In his essay on veiling and seclusion of Central Asian women, Rakhimov presented compelling evidence that disproved the notion that seclusion and veiling were uniquely Islamic practices. The practice of seclusion was common to many religious-cultural traditions. It was practiced in aristocratic circles in India and Byzantium and, in Biblical times, in Palestine, Judea and Babylon. At one time, it was customary for Jewish women to only appear in public if their head was covered, sometimes to the extent that only their eyes showed. Customs of women’s seclusion and veiling were adopted by Islam from pre-Islamic traditions in Persia, Byzantium, and Assyria, and the Byzantines in turn inherited the tradition from the Greeks.[10]

According to a theory proposed by G.A. Pugachenkova, the paranji worn by Central Asian women at the beginning of the twentieth century was conceptually descended from a garment worn by a fertility goddess native to Central Asian religion in pre-Islamic times mixed with Islamic ideas later introduced to the region.[11] He also presented a theory of the paranji as being a form of dress designed with the protection of the individual in mind, protecting the wearer from the sun and hot breezes and having a face net that blocks the wearer (and an infant being carried under the veil) from being exposed to diseases, or imagined evils in the world around her.[12] Regardless of whether or not these theories are accurate, they show that the use of veils and seclusion were not specific to Islam or Islamic societies. In fact, Leila Ahmed argued that there is no justification for veiling in Islam, only instructions for women to guard their private parts and cover their “bosoms” with a scarf, though this view is contested.[13]

So, why were women chosen as a means of revolutionizing Central Asian society? And why was the veil such a powerful symbol?
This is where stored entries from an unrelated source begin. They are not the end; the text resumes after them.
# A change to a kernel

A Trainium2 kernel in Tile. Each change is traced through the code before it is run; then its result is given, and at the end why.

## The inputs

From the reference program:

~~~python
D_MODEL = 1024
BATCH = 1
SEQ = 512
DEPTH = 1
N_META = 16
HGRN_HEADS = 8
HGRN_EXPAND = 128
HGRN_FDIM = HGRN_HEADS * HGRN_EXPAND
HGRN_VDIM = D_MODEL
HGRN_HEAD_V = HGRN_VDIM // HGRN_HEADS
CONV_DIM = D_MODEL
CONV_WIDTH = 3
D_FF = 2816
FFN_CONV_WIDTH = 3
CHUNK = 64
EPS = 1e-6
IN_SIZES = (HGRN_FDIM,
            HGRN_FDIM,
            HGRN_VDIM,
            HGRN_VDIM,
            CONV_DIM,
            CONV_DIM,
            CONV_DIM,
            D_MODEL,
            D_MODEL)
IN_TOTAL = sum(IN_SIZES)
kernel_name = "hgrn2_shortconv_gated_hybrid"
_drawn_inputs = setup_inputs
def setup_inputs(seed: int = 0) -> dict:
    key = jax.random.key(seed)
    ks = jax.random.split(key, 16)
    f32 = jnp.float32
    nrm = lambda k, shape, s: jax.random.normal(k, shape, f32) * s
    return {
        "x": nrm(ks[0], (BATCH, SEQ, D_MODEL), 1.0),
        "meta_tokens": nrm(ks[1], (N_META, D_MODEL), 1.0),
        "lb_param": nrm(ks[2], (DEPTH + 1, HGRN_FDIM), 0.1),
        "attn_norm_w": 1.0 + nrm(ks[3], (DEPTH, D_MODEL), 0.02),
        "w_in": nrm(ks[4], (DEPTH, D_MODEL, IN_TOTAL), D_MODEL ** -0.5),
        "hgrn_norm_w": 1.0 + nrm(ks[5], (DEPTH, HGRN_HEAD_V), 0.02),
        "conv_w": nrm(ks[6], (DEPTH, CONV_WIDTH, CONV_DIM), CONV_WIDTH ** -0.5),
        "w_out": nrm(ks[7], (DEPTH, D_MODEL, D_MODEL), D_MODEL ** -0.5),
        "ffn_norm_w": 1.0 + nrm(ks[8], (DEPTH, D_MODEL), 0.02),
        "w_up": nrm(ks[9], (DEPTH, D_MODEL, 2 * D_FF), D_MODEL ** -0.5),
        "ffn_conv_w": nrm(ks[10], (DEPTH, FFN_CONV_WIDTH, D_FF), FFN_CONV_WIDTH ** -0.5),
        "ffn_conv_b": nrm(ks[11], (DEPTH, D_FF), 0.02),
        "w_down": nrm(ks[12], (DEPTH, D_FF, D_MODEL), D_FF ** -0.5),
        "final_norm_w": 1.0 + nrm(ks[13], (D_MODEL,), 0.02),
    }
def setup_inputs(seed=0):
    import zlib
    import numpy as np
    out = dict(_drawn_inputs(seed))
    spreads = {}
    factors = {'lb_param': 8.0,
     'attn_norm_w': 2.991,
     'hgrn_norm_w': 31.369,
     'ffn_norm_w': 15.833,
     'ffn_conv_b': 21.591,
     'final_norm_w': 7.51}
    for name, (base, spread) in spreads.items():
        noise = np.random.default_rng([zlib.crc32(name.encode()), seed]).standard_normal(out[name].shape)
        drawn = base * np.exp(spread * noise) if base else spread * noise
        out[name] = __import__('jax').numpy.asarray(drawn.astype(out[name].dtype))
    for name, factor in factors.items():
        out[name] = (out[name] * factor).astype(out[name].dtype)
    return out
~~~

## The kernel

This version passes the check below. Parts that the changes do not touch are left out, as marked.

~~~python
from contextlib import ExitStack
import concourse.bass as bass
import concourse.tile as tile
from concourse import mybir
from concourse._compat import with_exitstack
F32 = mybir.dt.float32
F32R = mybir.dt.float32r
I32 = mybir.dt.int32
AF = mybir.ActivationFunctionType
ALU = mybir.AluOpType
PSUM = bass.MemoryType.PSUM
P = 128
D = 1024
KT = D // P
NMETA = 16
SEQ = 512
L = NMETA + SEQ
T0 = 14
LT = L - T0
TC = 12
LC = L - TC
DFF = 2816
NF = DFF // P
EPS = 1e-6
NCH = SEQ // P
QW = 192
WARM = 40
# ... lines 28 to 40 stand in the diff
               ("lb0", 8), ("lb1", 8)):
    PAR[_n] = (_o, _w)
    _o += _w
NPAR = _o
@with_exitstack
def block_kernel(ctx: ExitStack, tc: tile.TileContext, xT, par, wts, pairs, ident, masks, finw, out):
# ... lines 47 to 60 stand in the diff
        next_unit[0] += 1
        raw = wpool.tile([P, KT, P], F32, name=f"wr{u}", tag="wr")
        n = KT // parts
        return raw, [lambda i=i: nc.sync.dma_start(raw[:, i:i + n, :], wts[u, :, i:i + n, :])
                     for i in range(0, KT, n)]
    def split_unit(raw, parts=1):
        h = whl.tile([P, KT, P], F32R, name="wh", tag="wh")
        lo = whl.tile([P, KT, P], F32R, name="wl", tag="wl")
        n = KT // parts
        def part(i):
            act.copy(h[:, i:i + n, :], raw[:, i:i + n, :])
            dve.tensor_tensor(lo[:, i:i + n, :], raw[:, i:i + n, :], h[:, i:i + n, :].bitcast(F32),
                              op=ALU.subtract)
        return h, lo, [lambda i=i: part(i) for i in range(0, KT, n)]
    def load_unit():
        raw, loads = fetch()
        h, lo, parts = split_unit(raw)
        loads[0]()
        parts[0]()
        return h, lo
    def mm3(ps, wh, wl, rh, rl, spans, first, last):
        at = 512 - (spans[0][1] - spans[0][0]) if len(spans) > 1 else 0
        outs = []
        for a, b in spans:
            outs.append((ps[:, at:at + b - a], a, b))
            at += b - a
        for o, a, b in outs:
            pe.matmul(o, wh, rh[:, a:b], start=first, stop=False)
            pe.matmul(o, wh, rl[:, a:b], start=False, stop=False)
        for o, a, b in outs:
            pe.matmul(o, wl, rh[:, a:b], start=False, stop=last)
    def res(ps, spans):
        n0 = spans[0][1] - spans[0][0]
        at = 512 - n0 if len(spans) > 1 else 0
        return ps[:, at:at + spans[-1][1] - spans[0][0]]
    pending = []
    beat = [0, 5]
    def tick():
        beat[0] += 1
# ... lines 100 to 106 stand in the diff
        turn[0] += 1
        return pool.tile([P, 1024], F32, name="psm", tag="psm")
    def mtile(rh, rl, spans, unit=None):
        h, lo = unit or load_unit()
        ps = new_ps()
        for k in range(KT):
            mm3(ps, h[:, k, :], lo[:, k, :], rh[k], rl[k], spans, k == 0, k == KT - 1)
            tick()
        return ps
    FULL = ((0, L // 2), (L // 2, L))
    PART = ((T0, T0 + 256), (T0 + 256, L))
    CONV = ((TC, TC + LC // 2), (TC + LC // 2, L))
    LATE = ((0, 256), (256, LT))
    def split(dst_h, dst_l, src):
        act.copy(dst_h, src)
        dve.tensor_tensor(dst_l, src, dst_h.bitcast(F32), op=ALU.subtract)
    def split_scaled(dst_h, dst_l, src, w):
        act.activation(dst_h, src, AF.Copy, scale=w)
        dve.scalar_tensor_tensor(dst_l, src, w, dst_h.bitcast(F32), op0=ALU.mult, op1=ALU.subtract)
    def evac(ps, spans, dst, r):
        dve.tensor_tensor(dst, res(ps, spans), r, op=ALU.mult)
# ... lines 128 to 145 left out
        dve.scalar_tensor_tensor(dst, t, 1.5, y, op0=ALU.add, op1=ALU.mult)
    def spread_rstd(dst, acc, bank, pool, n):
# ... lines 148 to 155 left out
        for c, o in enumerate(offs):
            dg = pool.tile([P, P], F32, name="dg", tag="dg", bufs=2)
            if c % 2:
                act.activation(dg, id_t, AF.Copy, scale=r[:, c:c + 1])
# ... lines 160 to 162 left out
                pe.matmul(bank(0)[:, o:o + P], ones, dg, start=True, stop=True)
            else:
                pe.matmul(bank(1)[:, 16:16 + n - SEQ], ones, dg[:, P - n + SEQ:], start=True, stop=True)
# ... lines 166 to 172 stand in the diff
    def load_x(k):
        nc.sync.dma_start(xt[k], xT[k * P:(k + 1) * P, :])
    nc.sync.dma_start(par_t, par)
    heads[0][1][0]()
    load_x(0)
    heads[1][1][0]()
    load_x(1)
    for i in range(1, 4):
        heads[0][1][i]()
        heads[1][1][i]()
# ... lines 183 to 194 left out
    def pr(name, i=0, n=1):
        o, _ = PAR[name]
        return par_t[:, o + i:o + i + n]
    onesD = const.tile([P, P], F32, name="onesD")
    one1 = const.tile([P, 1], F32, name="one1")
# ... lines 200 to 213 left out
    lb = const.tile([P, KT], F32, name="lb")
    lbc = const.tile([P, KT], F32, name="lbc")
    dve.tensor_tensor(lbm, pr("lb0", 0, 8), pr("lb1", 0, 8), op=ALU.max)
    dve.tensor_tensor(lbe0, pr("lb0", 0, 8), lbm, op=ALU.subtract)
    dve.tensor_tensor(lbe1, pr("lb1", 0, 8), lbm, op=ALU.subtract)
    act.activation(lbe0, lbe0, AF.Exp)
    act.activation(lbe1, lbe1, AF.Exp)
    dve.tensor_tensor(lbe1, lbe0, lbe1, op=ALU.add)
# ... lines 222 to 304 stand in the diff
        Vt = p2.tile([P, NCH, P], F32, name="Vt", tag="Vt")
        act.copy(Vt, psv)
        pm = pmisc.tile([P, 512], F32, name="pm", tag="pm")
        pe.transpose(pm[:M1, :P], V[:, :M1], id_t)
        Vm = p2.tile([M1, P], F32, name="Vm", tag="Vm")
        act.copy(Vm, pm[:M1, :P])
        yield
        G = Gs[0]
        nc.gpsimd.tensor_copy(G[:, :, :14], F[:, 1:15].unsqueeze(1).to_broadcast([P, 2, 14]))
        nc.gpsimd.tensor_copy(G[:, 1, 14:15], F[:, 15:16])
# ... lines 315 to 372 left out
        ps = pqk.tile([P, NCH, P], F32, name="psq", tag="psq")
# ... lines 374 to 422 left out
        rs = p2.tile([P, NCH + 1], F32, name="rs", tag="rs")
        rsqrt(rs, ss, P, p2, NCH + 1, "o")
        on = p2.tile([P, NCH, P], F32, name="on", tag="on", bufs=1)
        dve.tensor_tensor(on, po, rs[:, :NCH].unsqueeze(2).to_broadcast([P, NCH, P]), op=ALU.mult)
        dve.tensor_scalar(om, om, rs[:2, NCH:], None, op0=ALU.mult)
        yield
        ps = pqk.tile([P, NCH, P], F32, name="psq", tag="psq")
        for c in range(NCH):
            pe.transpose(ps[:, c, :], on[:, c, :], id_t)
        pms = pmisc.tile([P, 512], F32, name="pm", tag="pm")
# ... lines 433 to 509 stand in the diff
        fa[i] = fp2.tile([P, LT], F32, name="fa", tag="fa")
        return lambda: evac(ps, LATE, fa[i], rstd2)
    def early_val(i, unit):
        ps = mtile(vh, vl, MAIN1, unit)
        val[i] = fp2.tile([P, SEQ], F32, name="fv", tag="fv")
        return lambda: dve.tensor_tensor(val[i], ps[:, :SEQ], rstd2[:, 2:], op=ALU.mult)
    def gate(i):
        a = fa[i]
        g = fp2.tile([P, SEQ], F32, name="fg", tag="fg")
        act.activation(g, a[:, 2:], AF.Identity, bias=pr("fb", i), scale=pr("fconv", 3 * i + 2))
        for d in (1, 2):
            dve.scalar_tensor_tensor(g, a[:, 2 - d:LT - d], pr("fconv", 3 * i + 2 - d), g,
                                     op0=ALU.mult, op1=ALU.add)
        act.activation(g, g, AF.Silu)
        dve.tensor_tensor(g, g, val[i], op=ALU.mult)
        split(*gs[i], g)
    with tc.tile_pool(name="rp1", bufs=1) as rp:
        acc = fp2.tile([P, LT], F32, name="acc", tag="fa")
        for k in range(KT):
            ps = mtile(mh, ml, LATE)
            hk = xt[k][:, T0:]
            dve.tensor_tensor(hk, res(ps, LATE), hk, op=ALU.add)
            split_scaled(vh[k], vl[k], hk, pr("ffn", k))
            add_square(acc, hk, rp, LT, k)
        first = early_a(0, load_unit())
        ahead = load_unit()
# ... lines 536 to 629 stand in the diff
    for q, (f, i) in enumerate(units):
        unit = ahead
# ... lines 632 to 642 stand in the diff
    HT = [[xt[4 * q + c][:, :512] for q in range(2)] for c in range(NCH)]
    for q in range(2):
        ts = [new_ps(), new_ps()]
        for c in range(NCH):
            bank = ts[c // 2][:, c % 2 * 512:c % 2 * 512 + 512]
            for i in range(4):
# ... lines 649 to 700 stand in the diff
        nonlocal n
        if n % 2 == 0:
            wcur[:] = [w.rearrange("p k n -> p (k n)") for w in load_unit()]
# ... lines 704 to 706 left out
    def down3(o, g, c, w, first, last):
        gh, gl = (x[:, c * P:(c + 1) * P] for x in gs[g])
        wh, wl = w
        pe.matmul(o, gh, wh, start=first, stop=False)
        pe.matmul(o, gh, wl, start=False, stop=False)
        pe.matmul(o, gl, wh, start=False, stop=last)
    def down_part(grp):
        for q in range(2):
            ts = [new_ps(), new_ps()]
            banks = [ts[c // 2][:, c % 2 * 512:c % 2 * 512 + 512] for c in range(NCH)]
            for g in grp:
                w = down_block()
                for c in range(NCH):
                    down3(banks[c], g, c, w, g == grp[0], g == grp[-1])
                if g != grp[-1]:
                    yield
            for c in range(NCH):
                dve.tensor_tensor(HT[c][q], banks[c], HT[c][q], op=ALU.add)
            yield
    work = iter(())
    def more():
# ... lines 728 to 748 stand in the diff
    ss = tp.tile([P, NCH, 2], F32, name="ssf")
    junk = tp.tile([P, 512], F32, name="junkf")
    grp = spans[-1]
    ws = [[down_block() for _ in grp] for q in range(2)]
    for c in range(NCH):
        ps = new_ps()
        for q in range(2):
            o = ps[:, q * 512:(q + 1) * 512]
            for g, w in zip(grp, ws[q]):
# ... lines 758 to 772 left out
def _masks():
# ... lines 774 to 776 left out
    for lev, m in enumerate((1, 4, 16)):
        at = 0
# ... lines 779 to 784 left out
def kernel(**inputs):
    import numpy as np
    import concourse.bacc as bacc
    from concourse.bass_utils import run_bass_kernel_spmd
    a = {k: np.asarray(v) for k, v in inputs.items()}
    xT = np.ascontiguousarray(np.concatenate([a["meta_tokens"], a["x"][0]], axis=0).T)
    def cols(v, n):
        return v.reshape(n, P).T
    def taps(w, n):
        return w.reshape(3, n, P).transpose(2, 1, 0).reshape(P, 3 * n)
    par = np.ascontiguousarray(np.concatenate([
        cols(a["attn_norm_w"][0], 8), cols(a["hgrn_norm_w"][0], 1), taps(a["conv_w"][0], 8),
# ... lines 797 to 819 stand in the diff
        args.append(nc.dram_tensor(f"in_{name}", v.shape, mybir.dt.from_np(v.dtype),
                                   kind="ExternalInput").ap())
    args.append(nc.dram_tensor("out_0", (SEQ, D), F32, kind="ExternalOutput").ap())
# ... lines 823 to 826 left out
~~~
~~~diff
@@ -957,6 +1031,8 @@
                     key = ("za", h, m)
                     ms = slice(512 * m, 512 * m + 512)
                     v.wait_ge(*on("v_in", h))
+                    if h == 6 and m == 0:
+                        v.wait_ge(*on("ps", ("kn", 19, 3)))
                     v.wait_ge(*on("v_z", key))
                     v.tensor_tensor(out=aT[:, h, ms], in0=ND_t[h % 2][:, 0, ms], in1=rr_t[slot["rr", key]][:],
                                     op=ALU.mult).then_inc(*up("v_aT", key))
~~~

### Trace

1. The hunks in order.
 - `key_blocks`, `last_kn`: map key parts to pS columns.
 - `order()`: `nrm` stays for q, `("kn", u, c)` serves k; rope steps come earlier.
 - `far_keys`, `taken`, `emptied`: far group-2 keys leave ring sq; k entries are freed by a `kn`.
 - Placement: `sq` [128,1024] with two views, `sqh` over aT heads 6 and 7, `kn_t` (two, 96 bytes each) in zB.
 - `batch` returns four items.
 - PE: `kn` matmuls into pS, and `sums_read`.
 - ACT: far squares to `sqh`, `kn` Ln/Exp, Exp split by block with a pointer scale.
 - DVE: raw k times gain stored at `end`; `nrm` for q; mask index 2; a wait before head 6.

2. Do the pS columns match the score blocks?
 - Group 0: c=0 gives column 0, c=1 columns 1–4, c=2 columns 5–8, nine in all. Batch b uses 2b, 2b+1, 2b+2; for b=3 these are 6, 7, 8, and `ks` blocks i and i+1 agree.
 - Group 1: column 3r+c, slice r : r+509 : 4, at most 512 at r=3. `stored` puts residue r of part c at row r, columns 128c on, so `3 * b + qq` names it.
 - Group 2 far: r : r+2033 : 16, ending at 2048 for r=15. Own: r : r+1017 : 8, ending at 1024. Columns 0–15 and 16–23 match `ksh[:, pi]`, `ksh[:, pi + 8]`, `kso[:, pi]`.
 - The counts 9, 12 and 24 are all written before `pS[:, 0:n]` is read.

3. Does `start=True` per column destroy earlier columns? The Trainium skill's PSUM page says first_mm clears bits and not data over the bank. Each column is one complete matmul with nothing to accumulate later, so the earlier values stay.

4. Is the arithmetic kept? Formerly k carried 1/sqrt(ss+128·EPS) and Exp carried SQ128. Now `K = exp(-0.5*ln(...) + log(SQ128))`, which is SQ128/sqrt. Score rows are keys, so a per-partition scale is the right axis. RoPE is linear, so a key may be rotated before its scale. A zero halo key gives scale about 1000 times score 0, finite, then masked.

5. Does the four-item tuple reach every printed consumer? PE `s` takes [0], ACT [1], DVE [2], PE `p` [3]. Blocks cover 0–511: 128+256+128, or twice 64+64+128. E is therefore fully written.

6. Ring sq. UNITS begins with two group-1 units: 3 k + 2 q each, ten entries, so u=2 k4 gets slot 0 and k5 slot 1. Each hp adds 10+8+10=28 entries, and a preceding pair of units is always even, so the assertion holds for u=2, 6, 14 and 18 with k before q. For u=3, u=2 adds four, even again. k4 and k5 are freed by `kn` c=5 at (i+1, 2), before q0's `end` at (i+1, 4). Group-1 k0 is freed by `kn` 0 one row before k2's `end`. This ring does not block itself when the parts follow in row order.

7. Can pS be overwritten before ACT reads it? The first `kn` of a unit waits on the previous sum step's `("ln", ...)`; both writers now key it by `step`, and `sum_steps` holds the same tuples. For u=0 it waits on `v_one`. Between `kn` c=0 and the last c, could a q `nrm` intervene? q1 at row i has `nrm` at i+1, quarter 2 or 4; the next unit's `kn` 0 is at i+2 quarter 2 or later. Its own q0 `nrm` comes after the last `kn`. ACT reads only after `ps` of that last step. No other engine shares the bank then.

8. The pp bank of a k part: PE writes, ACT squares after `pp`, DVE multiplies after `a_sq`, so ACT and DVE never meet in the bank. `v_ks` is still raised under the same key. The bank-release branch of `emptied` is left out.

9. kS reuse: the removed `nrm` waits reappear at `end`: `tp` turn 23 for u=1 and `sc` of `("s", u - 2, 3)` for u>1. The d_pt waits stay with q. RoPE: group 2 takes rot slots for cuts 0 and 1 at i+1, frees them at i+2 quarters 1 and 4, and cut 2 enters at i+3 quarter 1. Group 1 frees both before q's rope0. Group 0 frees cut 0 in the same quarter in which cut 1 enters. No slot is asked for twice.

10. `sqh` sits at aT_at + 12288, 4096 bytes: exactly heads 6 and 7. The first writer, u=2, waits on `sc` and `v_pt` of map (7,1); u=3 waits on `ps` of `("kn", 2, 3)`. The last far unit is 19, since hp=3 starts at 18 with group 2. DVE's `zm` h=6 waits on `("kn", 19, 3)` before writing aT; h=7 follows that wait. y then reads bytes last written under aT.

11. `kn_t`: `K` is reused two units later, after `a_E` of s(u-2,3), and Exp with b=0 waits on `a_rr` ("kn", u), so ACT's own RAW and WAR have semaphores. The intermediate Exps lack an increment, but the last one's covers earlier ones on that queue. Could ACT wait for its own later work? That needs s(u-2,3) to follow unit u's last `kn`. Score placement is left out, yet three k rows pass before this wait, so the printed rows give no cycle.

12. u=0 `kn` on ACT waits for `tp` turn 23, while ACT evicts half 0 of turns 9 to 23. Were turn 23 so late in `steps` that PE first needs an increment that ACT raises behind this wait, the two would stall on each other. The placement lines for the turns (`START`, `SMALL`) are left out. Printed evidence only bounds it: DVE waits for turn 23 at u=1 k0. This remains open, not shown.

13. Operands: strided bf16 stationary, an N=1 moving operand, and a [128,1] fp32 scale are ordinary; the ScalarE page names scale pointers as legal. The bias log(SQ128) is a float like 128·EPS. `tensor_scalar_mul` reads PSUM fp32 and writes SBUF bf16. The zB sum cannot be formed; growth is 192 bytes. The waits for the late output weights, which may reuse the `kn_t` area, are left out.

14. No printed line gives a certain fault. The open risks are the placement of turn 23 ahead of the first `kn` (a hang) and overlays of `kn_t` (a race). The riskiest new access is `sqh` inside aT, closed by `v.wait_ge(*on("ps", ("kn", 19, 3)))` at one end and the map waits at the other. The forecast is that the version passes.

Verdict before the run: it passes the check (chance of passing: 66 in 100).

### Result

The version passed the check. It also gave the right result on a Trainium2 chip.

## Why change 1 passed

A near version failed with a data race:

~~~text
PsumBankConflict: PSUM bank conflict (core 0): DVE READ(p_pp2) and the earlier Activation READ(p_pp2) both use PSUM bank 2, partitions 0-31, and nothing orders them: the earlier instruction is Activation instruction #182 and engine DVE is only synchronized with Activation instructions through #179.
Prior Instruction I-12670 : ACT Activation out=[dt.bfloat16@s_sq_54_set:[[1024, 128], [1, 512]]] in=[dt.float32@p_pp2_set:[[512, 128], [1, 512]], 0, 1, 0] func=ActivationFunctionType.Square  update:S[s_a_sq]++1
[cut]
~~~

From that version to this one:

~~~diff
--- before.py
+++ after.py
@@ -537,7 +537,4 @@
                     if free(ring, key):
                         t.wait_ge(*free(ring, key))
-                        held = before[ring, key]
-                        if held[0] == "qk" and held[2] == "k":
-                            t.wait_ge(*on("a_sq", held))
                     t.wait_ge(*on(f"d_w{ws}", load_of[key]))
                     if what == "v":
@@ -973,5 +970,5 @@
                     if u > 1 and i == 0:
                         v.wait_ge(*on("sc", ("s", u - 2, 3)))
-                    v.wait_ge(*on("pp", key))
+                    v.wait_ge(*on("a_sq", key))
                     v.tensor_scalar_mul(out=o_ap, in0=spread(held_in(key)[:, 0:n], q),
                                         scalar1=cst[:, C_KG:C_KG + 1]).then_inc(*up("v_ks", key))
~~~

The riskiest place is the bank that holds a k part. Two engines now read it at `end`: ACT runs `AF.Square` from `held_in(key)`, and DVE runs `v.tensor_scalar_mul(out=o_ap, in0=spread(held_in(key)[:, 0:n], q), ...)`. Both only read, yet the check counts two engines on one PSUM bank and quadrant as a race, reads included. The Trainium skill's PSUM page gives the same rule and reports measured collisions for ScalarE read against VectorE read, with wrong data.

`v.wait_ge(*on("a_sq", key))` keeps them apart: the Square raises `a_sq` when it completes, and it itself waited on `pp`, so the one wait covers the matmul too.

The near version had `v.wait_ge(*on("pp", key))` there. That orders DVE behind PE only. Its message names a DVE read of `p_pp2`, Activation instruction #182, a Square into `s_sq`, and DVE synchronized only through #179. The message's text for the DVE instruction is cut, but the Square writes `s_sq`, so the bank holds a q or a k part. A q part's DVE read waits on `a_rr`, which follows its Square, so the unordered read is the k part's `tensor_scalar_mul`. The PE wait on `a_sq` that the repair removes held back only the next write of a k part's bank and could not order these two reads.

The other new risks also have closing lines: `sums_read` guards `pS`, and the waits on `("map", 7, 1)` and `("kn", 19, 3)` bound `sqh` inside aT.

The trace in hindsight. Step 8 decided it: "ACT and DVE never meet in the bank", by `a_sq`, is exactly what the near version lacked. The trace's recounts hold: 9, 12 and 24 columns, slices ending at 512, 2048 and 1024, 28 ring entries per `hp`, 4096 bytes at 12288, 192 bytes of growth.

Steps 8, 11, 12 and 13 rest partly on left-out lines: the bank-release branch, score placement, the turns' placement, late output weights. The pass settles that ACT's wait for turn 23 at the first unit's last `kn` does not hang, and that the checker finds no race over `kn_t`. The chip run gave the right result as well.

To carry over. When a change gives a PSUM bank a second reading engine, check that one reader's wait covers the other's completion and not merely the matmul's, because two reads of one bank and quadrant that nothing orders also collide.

A framework that may help explain the discourse in Soviet Central Asia regarding women, and even the current discourse on women’s status in Muslim countries in general, is that the interest in the veil is based on “otherness” and colonial needs to subjugate populations, both literally and conceptually. Leila Ahmed wrote that interest in Muslim women grew proportionally as Western nations established themselves as colonial powers in Muslim countries. The focus on women was a fusion of several strands of thought that were developing in the Western world in the latter half of the 1800s. It was a:

“coalescence between the old narrative of Islam … which Edward Said’s Orientalism details… and the broad, all-purpose narrative of colonial domination regarding the inferiority, in relation to the European culture, of all Other cultures and societies… and finally… the language of feminism… [in which] Victorian womanhood and mores with respect to women, along with other aspects of society at the colonial center, were regarded as the ideal and measure of civilization.”[14]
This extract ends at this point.